PROBLEM DETAILS >>
Copy all lines below that use the word "steps".

*** GIVEN ENTRIES ***

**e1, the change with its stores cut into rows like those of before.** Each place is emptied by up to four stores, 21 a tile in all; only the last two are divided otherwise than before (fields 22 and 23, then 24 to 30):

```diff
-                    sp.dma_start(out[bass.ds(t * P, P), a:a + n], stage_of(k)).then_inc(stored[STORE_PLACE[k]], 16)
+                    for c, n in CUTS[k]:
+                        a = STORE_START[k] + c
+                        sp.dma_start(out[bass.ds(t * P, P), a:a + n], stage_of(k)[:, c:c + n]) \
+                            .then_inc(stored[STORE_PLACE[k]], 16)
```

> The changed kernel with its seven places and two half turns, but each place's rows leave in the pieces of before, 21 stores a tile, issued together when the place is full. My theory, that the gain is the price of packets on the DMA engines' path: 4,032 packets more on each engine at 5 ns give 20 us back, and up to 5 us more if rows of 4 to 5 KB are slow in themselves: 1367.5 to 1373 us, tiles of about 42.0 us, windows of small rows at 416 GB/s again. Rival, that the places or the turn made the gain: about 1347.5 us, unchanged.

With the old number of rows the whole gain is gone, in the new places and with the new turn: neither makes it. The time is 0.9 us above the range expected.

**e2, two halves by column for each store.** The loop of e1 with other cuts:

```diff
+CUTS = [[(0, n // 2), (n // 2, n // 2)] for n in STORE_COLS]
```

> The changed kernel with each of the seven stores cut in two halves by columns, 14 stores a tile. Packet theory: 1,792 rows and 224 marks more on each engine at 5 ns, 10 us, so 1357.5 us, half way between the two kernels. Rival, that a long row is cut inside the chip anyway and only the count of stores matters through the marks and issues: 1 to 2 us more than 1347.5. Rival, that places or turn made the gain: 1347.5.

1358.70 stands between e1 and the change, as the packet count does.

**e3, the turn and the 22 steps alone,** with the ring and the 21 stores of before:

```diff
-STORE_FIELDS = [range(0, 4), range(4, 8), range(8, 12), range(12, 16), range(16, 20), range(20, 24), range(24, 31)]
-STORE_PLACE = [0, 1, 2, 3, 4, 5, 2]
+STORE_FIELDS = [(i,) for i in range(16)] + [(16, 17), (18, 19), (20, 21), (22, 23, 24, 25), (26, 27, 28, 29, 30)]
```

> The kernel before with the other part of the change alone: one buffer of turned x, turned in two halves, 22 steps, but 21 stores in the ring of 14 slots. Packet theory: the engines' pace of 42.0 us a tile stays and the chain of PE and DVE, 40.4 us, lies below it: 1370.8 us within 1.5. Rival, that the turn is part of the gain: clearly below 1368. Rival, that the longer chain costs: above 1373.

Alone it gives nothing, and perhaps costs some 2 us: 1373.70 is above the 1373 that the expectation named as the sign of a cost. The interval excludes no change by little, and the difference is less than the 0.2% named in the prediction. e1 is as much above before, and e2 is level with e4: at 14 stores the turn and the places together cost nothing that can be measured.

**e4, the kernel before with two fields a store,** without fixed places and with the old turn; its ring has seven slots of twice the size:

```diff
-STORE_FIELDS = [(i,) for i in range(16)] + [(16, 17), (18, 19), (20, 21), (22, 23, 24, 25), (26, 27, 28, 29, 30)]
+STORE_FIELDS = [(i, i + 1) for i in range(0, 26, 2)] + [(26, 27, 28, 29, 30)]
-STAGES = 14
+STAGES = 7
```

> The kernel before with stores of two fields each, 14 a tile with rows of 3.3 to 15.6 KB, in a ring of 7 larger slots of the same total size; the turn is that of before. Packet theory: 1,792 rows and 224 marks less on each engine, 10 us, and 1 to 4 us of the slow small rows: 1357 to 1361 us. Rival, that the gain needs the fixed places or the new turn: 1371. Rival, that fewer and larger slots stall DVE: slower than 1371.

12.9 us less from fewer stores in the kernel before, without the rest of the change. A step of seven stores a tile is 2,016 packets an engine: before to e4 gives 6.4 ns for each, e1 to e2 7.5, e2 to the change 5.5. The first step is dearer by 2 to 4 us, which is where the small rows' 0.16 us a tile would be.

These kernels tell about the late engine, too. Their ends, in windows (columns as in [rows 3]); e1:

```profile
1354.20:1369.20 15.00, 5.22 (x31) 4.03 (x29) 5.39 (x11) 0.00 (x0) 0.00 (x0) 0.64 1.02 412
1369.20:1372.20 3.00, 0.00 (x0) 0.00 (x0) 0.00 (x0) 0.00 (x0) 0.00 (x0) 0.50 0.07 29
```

*** End of GIVEN ENTRIES ***

TASK RESPONSE >>
**e3, the turn and the 22 steps alone,** with the ring and the 21 stores of before:
> The kernel before with the other part of the change alone: one buffer of turned x, turned in two halves, 22 steps, but 21 stores in the ring of 14 slots. Packet theory: the engines' pace of 42.0 us a tile stays and the chain of PE and DVE, 40.4 us, lies below it: 1370.8 us within 1.5. Rival, that the turn is part of the gain: clearly below 1368. Rival, that the longer chain costs: above 1373.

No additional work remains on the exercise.